## TASK DETAILS
Your answer must be an exact copy of the data below.

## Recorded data
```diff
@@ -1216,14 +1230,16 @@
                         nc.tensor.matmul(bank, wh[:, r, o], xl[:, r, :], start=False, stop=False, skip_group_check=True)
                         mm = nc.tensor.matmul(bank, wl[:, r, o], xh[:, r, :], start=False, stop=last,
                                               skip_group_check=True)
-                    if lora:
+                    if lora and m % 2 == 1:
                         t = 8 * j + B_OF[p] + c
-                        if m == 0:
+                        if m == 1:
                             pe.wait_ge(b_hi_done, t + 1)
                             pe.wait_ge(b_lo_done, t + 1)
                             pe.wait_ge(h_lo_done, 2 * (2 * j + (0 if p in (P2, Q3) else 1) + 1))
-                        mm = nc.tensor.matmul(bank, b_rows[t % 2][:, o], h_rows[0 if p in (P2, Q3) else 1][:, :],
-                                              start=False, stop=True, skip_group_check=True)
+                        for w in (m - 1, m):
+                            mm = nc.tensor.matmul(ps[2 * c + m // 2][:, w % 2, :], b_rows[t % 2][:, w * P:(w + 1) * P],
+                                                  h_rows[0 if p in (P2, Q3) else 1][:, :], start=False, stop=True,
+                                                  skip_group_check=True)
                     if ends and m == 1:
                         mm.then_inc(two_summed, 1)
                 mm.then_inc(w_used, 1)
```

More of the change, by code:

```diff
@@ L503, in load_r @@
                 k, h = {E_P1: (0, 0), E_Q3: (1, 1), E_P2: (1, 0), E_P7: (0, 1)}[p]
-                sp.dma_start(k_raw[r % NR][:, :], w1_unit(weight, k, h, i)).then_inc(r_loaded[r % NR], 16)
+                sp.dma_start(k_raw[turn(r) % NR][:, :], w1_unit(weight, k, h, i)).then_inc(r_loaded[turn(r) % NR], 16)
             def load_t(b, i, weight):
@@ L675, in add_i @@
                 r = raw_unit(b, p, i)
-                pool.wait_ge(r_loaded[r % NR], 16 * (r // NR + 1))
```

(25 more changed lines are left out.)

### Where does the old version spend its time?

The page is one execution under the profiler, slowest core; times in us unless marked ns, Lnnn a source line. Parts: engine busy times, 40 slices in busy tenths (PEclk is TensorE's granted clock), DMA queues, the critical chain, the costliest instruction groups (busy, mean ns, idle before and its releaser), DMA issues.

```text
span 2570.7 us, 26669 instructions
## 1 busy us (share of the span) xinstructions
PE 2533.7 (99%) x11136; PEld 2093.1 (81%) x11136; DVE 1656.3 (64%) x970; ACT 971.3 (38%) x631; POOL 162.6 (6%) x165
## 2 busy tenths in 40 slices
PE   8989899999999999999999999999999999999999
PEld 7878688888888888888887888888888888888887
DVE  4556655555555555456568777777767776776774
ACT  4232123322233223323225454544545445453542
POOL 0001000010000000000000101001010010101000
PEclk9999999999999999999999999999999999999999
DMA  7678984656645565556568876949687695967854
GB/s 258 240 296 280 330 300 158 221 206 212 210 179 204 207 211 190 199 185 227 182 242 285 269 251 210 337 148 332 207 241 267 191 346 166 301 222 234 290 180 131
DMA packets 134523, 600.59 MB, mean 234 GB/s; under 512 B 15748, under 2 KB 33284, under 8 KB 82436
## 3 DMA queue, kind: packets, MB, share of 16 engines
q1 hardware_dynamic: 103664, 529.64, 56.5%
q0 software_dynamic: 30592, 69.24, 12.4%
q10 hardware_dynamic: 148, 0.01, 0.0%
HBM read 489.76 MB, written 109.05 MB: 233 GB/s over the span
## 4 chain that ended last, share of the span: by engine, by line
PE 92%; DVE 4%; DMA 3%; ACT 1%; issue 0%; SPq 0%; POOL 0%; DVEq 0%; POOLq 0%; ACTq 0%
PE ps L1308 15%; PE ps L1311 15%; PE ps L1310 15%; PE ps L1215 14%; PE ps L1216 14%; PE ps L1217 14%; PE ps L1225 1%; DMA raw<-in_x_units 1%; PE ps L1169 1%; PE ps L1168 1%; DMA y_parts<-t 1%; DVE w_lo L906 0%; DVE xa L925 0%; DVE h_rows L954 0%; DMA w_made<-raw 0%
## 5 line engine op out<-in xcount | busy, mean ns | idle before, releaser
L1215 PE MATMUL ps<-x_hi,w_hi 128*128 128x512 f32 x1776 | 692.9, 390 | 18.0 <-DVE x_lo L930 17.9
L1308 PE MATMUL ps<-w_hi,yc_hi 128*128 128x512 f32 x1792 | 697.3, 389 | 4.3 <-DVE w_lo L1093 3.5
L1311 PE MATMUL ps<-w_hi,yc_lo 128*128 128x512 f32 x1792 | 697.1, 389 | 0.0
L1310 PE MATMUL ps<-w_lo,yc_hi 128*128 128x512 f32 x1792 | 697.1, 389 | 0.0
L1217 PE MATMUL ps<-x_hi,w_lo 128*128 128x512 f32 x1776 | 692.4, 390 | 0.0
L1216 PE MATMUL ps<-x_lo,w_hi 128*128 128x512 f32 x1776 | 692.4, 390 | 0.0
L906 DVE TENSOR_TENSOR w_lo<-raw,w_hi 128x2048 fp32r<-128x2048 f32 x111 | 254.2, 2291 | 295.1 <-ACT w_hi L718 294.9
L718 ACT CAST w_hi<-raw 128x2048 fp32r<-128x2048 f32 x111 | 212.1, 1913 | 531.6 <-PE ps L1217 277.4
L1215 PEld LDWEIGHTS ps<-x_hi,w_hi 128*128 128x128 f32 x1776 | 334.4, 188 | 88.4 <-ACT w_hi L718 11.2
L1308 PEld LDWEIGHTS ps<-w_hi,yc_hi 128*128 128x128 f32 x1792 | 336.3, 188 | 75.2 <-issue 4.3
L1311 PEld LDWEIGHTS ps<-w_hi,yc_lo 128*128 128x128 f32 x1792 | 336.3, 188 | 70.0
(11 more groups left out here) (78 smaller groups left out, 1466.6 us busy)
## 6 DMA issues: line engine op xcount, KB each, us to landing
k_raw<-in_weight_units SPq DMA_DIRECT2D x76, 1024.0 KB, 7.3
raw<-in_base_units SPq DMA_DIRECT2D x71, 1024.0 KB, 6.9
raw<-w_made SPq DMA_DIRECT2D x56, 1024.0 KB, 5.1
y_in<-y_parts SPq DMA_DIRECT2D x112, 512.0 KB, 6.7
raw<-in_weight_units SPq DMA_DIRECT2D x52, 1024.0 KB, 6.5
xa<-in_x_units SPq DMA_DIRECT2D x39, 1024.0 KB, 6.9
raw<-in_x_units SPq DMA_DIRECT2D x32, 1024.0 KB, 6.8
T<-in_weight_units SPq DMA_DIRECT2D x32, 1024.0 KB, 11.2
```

## RESPONSE BELOW
```diff
@@ -1216,14 +1230,16 @@
                         nc.tensor.matmul(bank, wh[:, r, o], xl[:, r, :], start=False, stop=False, skip_group_check=True)
                         mm = nc.tensor.matmul(bank, wl[:, r, o], xh[:, r, :], start=False, stop=last,
                                               skip_group_check=True)
-                    if lora:
+                    if lora and m % 2 == 1:
                         t = 8 * j + B_OF[p] + c
-                        if m == 0:
+                        if m == 1:
                             pe.wait_ge(b_hi_done, t + 1)
                             pe.wait_ge(b_lo_done, t + 1)
                             pe.wait_ge(h_lo_done, 2 * (2 * j + (0 if p in (P2, Q3) else 1) + 1))
-                        mm = nc.tensor.matmul(bank, b_rows[t % 2][:, o], h_rows[0 if p in (P2, Q3) else 1][:, :],
-                                              start=False, stop=True, skip_group_check=True)
+                        for w in (m - 1, m):
+                            mm = nc.tensor.matmul(ps[2 * c + m // 2][:, w % 2, :], b_rows[t % 2][:, w * P:(w + 1) * P],
+                                                  h_rows[0 if p in (P2, Q3) else 1][:, :], start=False, stop=True,
+                                                  skip_group_check=True)
                     if ends and m == 1:
                         mm.then_inc(two_summed, 1)
                 mm.then_inc(w_used, 1)
```

More of the change, by code:

```diff
@@ L503, in load_r @@
                 k, h = {E_P1: (0, 0), E_Q3: (1, 1), E_P2: (1, 0), E_P7: (0, 1)}[p]
-                sp.dma_start(k_raw[r % NR][:, :], w1_unit(weight, k, h, i)).then_inc(r_loaded[r % NR], 16)
+                sp.dma_start(k_raw[turn(r) % NR][:, :], w1_unit(weight, k, h, i)).then_inc(r_loaded[turn(r) % NR], 16)
             def load_t(b, i, weight):
@@ L675, in add_i @@
                 r = raw_unit(b, p, i)
-                pool.wait_ge(r_loaded[r % NR], 16 * (r // NR + 1))
```

(25 more changed lines are left out.)

### Where does the old version spend its time?

The page is one execution under the profiler, slowest core; times in us unless marked ns, Lnnn a source line. Parts: engine busy times, 40 slices in busy tenths (PEclk is TensorE's granted clock), DMA queues, the critical chain, the costliest instruction groups (busy, mean ns, idle before and its releaser), DMA issues.

```text
span 2570.7 us, 26669 instructions
## 1 busy us (share of the span) xinstructions
PE 2533.7 (99%) x11136; PEld 2093.1 (81%) x11136; DVE 1656.3 (64%) x970; ACT 971.3 (38%) x631; POOL 162.6 (6%) x165
## 2 busy tenths in 40 slices
PE   8989899999999999999999999999999999999999
PEld 7878688888888888888887888888888888888887
DVE  4556655555555555456568777777767776776774
ACT  4232123322233223323225454544545445453542
POOL 0001000010000000000000101001010010101000
PEclk9999999999999999999999999999999999999999
DMA  7678984656645565556568876949687695967854
GB/s 258 240 296 280 330 300 158 221 206 212 210 179 204 207 211 190 199 185 227 182 242 285 269 251 210 337 148 332 207 241 267 191 346 166 301 222 234 290 180 131
DMA packets 134523, 600.59 MB, mean 234 GB/s; under 512 B 15748, under 2 KB 33284, under 8 KB 82436
## 3 DMA queue, kind: packets, MB, share of 16 engines
q1 hardware_dynamic: 103664, 529.64, 56.5%
q0 software_dynamic: 30592, 69.24, 12.4%
q10 hardware_dynamic: 148, 0.01, 0.0%
HBM read 489.76 MB, written 109.05 MB: 233 GB/s over the span
## 4 chain that ended last, share of the span: by engine, by line
PE 92%; DVE 4%; DMA 3%; ACT 1%; issue 0%; SPq 0%; POOL 0%; DVEq 0%; POOLq 0%; ACTq 0%
PE ps L1308 15%; PE ps L1311 15%; PE ps L1310 15%; PE ps L1215 14%; PE ps L1216 14%; PE ps L1217 14%; PE ps L1225 1%; DMA raw<-in_x_units 1%; PE ps L1169 1%; PE ps L1168 1%; DMA y_parts<-t 1%; DVE w_lo L906 0%; DVE xa L925 0%; DVE h_rows L954 0%; DMA w_made<-raw 0%
## 5 line engine op out<-in xcount | busy, mean ns | idle before, releaser
L1215 PE MATMUL ps<-x_hi,w_hi 128*128 128x512 f32 x1776 | 692.9, 390 | 18.0 <-DVE x_lo L930 17.9
L1308 PE MATMUL ps<-w_hi,yc_hi 128*128 128x512 f32 x1792 | 697.3, 389 | 4.3 <-DVE w_lo L1093 3.5
L1311 PE MATMUL ps<-w_hi,yc_lo 128*128 128x512 f32 x1792 | 697.1, 389 | 0.0
L1310 PE MATMUL ps<-w_lo,yc_hi 128*128 128x512 f32 x1792 | 697.1, 389 | 0.0
L1217 PE MATMUL ps<-x_hi,w_lo 128*128 128x512 f32 x1776 | 692.4, 390 | 0.0
L1216 PE MATMUL ps<-x_lo,w_hi 128*128 128x512 f32 x1776 | 692.4, 390 | 0.0
L906 DVE TENSOR_TENSOR w_lo<-raw,w_hi 128x2048 fp32r<-128x2048 f32 x111 | 254.2, 2291 | 295.1 <-ACT w_hi L718 294.9
L718 ACT CAST w_hi<-raw 128x2048 fp32r<-128x2048 f32 x111 | 212.1, 1913 | 531.6 <-PE ps L1217 277.4
L1215 PEld LDWEIGHTS ps<-x_hi,w_hi 128*128 128x128 f32 x1776 | 334.4, 188 | 88.4 <-ACT w_hi L718 11.2
L1308 PEld LDWEIGHTS ps<-w_hi,yc_hi 128*128 128x128 f32 x1792 | 336.3, 188 | 75.2 <-issue 4.3
L1311 PEld LDWEIGHTS ps<-w_hi,yc_lo 128*128 128x128 f32 x1792 | 336.3, 188 | 70.0
(11 more groups left out here) (78 smaller groups left out, 1466.6 us busy)
## 6 DMA issues: line engine op xcount, KB each, us to landing
k_raw<-in_weight_units SPq DMA_DIRECT2D x76, 1024.0 KB, 7.3
raw<-in_base_units SPq DMA_DIRECT2D x71, 1024.0 KB, 6.9
raw<-w_made SPq DMA_DIRECT2D x56, 1024.0 KB, 5.1
y_in<-y_parts SPq DMA_DIRECT2D x112, 512.0 KB, 6.7
raw<-in_weight_units SPq DMA_DIRECT2D x52, 1024.0 KB, 6.5
xa<-in_x_units SPq DMA_DIRECT2D x39, 1024.0 KB, 6.9
raw<-in_x_units SPq DMA_DIRECT2D x32, 1024.0 KB, 6.8
T<-in_weight_units SPq DMA_DIRECT2D x32, 1024.0 KB, 11.2
```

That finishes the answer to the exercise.